=== TO DO ===
Among the entries below, how many lines include the word "arrivals"? Reply with only the number.
### EXERCISE INPUT
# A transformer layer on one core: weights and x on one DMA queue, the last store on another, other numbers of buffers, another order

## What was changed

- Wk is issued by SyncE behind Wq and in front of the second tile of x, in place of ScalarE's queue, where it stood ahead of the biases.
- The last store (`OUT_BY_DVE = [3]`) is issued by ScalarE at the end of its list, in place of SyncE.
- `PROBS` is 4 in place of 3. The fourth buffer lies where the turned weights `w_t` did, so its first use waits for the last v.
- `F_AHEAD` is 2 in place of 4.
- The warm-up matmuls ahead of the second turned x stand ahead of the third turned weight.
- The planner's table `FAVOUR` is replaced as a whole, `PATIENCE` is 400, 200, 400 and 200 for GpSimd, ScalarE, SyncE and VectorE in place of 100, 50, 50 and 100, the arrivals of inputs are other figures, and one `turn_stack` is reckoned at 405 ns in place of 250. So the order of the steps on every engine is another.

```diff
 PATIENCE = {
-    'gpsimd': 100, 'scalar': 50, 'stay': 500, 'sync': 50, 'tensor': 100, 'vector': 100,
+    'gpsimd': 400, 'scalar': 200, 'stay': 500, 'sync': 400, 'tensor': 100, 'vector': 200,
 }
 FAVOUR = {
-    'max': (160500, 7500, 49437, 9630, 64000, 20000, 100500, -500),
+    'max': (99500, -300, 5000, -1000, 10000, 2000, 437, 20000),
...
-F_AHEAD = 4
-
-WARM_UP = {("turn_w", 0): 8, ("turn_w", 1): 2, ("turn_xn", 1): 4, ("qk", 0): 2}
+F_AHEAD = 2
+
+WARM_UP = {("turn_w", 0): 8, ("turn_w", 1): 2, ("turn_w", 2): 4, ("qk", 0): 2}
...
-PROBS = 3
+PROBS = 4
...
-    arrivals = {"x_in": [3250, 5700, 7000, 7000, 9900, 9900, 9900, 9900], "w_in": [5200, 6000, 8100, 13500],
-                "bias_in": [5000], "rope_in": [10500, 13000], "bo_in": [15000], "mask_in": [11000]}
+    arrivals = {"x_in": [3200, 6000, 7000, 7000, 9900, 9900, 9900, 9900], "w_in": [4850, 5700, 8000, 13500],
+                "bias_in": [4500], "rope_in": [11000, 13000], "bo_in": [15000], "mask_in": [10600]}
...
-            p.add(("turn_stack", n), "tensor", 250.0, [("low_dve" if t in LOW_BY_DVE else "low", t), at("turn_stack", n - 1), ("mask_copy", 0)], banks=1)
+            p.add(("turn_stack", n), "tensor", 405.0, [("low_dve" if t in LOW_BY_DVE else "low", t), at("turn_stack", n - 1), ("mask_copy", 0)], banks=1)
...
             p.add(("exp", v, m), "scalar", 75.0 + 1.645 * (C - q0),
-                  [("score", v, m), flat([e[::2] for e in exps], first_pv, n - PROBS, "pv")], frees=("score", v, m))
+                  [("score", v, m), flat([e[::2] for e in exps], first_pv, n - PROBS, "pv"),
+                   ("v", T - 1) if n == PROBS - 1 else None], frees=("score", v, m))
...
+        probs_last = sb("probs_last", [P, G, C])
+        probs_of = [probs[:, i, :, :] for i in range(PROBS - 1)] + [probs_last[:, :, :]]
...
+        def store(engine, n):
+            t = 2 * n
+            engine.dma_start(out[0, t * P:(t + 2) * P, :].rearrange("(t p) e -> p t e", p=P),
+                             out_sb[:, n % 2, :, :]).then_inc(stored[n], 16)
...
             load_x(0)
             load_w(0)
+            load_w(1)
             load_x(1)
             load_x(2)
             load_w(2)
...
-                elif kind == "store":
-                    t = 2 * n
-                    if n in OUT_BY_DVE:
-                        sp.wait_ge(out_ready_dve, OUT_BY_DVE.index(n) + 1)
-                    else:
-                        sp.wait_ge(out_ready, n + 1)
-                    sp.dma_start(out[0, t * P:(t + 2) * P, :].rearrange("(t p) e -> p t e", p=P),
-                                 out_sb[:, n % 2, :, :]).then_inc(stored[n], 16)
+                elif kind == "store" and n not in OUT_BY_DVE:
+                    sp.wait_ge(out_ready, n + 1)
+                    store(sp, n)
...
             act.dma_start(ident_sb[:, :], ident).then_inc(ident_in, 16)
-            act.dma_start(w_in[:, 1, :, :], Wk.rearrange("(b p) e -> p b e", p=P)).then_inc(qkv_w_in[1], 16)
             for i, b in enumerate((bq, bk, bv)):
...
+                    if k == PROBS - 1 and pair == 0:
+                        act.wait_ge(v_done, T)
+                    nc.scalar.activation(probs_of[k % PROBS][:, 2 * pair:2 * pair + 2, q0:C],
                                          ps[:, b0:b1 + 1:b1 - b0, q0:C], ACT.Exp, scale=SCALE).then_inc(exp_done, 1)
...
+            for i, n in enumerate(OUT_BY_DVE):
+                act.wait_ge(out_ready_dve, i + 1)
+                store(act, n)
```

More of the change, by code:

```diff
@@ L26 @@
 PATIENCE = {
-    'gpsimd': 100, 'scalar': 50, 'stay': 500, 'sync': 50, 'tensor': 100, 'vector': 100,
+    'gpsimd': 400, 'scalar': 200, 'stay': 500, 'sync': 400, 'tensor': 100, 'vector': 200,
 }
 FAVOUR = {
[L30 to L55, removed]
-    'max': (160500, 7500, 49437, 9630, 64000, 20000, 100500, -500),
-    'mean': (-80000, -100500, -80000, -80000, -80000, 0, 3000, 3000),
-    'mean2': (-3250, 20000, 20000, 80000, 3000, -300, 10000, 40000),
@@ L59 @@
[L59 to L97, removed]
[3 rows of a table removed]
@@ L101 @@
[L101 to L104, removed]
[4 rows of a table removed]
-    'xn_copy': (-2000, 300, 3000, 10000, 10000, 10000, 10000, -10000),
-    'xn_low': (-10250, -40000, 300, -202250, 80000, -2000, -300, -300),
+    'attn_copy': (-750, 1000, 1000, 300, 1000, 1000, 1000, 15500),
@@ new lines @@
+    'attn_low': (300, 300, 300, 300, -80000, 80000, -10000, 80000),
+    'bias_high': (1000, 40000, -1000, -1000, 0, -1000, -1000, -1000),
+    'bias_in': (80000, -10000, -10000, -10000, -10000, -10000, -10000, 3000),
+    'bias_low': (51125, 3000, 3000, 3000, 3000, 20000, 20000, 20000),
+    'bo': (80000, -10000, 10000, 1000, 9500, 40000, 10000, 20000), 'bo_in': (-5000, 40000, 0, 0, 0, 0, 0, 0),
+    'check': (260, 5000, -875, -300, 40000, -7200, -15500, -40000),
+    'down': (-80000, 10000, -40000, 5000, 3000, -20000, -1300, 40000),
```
######
### EXERCISE INPUT
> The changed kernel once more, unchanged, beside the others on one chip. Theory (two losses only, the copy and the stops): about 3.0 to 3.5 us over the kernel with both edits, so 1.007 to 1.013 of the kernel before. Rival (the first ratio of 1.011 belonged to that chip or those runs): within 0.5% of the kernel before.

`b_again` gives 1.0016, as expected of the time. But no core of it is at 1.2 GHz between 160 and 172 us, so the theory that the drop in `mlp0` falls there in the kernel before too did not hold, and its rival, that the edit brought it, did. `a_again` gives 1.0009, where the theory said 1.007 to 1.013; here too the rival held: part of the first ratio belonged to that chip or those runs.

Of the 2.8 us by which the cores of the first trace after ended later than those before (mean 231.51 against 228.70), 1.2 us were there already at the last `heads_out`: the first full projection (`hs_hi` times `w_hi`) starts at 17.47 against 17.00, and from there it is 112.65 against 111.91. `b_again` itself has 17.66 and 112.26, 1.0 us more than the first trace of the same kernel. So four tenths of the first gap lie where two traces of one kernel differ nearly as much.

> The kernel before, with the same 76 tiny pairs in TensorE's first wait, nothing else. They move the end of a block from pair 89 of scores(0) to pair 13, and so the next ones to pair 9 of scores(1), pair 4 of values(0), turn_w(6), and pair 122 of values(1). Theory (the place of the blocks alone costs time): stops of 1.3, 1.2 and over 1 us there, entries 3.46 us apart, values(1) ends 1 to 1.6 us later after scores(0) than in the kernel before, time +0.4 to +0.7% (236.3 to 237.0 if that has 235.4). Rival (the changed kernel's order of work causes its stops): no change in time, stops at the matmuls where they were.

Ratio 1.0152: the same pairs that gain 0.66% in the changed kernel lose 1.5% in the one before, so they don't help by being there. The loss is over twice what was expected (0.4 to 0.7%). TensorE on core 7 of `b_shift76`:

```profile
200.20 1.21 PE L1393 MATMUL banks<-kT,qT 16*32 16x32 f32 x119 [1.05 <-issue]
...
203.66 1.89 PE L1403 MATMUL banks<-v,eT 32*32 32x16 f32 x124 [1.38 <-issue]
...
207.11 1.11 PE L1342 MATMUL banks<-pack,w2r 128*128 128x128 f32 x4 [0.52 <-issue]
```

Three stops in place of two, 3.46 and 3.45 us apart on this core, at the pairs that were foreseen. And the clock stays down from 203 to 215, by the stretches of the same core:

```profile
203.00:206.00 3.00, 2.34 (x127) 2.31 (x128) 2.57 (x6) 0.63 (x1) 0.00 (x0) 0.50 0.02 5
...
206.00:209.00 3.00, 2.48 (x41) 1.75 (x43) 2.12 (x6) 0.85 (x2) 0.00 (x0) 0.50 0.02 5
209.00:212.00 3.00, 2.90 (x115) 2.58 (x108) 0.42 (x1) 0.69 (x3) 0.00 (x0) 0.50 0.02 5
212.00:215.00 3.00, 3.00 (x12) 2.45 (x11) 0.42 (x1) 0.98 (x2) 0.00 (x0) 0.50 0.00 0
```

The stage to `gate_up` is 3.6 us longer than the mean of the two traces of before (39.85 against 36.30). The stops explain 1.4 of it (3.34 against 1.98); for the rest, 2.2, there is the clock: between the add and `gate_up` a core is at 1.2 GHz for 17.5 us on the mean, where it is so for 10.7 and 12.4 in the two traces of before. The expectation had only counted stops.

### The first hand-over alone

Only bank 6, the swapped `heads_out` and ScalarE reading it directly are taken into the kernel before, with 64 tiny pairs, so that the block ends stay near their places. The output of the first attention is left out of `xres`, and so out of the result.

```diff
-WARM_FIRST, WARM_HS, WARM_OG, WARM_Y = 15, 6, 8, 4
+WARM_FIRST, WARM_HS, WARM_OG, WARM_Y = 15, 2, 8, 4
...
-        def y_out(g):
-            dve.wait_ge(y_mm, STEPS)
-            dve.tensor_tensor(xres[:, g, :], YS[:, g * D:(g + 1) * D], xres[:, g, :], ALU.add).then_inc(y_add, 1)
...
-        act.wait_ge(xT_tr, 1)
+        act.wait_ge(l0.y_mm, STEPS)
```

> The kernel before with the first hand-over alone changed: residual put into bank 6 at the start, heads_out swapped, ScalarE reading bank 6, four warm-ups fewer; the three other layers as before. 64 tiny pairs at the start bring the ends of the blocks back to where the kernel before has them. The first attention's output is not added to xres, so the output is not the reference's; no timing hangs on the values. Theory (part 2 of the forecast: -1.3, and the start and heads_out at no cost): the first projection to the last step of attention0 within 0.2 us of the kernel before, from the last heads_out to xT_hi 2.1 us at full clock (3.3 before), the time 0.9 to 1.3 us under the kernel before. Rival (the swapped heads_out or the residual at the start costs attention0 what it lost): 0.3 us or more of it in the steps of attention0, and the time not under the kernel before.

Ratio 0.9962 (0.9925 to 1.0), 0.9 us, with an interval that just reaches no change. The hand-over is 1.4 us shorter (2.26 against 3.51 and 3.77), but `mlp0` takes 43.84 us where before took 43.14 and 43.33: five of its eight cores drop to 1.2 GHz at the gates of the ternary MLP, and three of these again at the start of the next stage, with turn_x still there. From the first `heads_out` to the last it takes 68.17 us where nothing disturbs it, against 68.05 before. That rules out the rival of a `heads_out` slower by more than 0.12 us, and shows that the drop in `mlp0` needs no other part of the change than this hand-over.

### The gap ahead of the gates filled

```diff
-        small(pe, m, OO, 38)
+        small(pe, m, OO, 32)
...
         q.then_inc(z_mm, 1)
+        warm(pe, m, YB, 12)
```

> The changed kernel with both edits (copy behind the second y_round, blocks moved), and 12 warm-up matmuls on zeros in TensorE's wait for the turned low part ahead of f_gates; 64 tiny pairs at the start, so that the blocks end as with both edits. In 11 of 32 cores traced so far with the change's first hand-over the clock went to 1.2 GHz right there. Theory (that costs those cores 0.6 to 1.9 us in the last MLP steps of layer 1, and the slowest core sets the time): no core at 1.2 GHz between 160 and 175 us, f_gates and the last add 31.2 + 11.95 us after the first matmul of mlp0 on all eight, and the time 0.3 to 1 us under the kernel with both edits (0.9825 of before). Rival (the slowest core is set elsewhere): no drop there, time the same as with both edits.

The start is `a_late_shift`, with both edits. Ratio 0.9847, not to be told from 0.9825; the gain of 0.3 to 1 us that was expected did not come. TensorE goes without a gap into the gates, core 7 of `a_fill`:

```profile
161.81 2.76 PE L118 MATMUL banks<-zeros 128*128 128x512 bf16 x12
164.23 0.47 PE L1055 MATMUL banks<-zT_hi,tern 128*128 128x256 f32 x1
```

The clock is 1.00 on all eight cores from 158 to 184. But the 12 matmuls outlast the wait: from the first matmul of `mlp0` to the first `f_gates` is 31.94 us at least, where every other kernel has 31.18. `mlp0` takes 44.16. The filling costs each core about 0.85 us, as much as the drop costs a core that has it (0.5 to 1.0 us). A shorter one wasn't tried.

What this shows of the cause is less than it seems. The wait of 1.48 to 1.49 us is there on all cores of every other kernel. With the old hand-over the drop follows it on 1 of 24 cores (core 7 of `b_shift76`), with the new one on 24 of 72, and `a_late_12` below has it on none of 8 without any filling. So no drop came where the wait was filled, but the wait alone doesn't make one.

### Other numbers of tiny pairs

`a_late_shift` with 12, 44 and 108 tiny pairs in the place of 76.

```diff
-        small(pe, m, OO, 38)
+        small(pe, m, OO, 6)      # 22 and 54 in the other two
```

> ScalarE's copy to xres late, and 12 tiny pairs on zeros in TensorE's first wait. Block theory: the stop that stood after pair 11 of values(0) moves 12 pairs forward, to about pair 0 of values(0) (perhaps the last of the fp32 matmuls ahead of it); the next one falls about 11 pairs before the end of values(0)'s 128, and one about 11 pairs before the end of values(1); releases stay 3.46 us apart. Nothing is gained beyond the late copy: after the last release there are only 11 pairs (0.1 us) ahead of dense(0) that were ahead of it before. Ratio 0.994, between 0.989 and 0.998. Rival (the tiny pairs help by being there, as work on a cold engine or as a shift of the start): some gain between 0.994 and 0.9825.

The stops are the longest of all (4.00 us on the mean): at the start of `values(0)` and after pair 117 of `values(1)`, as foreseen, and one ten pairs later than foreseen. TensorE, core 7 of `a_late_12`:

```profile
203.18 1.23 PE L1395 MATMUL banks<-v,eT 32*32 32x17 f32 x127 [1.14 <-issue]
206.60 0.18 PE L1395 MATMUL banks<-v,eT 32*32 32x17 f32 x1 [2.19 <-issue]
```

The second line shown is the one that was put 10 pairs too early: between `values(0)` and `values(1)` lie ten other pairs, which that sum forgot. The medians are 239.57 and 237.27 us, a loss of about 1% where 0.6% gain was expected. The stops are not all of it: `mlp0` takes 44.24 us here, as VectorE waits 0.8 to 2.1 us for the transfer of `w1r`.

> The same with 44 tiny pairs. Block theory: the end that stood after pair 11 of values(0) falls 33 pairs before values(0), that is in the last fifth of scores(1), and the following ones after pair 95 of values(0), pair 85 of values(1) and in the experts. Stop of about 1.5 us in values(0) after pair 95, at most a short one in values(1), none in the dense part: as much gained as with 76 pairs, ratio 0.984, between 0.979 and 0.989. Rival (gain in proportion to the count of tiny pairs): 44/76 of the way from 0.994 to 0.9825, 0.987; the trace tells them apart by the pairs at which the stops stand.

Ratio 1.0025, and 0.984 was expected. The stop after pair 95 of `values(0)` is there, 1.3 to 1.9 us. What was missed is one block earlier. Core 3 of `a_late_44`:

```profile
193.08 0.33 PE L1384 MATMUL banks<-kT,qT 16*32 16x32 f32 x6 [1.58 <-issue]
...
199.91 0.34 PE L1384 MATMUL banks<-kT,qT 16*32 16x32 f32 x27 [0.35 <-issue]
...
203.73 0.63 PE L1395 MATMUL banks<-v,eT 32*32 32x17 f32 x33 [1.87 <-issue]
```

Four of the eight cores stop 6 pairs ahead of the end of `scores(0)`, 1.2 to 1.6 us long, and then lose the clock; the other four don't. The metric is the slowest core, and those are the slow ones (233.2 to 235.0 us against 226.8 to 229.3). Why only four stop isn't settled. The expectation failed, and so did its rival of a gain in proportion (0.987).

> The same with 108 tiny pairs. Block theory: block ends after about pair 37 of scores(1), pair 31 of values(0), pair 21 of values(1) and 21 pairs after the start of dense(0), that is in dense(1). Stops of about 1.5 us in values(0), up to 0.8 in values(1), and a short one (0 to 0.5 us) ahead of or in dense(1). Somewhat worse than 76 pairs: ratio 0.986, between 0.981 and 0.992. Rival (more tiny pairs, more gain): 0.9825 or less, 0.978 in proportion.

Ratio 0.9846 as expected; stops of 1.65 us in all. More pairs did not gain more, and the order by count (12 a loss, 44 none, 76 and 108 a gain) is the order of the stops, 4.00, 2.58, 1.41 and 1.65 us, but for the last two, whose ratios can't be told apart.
######
=== SOLUTION TO THIS EXERCISE ===
3